DE CINE. LOS CROODS
Son cavernícolas, brutos, primitivos, muy primitivos y te ofrecen 97 minutos frenéticos (me recuerda el inicio de Indiana Jones). Son de Dreamworks y son estupendos.
Un padre protector (Grub), que el pobre lo único que ha conseguido es mantener viva y unida a la familia, eso sí, a base de prohibirles salir de la cueva. Una niña (Eep) empeñada en seguir al sol y ver qué hay fuera …..vivir no es no morir, es algo más. Una madre que casi no se pronuncia, una suegra que ejerce de suegra desde la prehistoria, un hermano tarugo y una bebita monstruosa. A esto se le añade toda una amplia gama de bichos raros que te matan a nada que te descuides y mucho terremoto, explosiones y todo aquello que convirtió este planeta en lo que conocemos hoy.

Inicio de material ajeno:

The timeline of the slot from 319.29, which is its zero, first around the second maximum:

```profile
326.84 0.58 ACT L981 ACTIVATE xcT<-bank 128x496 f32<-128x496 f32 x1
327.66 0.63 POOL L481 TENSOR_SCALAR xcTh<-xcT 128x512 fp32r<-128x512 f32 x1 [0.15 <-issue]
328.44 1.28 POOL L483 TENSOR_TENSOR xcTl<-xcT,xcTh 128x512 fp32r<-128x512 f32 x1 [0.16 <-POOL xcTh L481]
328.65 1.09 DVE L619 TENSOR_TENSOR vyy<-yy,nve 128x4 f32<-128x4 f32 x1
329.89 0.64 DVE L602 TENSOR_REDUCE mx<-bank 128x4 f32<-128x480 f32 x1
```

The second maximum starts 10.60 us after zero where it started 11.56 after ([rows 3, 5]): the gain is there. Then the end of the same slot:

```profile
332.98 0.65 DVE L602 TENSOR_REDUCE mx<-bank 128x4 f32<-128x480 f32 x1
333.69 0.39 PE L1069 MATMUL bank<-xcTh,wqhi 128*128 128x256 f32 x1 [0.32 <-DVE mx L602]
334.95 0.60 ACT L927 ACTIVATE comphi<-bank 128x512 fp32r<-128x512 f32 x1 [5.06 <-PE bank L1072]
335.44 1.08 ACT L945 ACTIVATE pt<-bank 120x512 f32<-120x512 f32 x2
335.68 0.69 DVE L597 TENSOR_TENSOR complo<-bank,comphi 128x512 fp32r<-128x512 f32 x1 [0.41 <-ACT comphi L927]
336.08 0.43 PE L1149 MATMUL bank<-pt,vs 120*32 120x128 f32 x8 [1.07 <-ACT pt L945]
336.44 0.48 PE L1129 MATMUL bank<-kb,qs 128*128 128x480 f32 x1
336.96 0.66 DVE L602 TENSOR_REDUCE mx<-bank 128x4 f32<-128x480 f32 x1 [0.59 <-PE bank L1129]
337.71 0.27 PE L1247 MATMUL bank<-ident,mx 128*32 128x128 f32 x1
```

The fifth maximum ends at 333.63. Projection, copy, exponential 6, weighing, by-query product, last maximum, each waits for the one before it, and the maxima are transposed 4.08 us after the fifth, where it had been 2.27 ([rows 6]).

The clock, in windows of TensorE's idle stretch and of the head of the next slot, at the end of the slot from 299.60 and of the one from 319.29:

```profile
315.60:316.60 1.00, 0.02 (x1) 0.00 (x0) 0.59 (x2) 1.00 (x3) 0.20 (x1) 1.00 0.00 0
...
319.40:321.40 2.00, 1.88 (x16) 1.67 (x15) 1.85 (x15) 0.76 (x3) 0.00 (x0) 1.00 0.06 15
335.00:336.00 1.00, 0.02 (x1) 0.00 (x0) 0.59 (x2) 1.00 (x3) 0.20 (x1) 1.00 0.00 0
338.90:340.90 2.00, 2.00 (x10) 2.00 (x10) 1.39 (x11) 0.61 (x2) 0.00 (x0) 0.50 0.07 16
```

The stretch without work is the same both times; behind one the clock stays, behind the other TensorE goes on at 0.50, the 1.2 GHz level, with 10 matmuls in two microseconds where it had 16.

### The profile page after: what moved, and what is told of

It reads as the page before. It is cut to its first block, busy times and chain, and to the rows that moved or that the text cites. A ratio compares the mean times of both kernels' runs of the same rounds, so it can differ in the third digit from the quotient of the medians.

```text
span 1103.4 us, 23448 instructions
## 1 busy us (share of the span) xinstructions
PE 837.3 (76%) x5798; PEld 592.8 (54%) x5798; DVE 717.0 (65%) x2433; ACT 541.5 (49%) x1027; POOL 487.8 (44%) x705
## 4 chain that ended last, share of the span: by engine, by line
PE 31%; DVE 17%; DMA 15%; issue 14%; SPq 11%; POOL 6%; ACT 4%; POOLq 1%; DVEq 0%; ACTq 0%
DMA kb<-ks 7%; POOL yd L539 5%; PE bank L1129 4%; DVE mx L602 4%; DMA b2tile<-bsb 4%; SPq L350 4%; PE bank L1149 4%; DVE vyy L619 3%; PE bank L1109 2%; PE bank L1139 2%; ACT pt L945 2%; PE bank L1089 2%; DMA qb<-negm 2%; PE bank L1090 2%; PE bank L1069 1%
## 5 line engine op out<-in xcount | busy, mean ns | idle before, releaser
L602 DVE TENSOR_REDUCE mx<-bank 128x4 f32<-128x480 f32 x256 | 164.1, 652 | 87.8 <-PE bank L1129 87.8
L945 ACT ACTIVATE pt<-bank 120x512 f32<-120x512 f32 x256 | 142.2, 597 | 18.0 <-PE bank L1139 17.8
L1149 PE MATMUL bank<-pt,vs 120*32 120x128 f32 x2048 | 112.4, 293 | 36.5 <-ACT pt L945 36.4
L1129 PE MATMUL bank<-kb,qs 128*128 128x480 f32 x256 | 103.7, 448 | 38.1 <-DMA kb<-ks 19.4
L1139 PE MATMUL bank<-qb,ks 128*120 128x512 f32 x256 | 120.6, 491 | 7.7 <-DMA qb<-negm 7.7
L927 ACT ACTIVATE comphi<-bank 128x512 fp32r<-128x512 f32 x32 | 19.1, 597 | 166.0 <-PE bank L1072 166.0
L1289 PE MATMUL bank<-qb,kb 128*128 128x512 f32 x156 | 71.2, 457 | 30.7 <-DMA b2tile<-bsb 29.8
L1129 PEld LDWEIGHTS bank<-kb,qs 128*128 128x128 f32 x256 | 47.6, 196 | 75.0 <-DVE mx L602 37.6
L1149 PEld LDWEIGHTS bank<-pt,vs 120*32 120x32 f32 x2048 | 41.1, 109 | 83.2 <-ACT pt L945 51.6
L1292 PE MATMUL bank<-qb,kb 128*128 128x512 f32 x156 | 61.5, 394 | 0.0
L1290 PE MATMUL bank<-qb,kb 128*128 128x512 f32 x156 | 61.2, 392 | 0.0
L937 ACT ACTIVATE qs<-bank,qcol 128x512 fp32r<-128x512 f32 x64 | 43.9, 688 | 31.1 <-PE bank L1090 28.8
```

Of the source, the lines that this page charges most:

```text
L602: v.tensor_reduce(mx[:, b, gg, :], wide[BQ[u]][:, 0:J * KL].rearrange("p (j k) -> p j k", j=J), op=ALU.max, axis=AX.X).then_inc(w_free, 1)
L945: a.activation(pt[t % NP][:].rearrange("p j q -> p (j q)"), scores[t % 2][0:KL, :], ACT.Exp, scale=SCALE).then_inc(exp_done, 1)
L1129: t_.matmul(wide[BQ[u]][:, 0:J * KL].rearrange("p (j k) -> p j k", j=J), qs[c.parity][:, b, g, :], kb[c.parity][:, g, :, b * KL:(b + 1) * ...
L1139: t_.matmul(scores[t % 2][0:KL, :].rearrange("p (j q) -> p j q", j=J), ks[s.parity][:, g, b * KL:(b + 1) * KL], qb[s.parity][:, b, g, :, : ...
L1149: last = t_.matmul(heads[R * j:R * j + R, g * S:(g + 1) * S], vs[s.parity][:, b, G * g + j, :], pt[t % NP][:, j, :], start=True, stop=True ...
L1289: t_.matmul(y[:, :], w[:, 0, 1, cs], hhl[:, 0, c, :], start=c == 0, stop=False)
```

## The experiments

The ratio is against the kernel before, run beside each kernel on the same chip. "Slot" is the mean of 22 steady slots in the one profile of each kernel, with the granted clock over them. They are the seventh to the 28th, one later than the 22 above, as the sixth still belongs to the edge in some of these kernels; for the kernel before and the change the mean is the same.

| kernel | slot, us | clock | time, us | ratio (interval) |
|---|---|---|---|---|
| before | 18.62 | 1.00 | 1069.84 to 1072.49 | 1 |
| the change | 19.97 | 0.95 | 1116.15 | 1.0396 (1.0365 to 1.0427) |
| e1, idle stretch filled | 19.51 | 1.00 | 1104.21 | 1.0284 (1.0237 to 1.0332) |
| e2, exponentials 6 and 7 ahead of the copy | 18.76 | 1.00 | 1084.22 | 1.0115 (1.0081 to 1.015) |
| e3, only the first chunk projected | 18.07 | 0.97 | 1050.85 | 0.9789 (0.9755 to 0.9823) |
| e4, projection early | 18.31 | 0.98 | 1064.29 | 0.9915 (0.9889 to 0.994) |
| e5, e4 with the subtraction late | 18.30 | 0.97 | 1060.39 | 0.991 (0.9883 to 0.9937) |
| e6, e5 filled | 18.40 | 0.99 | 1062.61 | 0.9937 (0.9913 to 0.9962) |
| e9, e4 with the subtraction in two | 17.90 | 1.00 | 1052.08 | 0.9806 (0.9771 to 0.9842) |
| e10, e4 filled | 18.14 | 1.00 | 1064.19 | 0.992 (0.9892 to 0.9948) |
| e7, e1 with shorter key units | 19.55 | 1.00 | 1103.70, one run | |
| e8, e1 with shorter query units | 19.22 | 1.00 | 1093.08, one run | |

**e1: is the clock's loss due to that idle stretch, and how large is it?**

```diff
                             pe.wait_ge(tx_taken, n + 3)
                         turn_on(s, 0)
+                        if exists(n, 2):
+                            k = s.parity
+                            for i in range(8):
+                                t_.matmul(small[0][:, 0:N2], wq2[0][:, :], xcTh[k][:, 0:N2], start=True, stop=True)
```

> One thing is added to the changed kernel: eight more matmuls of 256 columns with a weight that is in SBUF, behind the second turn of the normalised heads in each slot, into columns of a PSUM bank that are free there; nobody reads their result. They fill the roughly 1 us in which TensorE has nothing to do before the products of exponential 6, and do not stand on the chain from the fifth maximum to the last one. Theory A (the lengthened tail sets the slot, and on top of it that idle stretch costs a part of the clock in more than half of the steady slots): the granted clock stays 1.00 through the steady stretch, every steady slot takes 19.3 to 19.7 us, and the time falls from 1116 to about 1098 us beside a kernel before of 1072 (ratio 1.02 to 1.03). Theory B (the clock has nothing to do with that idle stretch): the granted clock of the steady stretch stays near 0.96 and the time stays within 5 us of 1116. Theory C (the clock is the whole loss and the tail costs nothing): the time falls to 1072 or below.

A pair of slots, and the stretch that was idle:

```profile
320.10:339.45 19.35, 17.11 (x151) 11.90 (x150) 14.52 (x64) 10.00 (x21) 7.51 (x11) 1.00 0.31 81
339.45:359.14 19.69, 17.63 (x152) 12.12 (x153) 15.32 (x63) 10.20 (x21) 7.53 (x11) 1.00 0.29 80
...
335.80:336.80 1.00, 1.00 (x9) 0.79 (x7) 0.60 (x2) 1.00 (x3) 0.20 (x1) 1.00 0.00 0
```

Y en esto que llega un chico muy avanzado para la época, que conoce el fuego y ayuda a Los Croods a salir adelante. Por supuesto que enciende la llama en el corazón de Eep y provoca celos en el padre zoquete. La peli tiene su dosis de inteligencia emocional y reparte te quieros y crecimiento personal en cada frase del guión.
A mí me ha encantado y he aplaudido al final, eso se llama cine de entretenimiento (quizás no llegue a ICE AGE 1) y no al cine gay pasajero zafio. Auguro secuela.
Esta vez el post cine terminó en café de indias. Mención especial para Lola, un bichillo de 5 años que es una delicia. Y con esto termina mi semana de padre ejemplar. Ahora, a crapulear, que es hora, y pecar en semana santa, pone.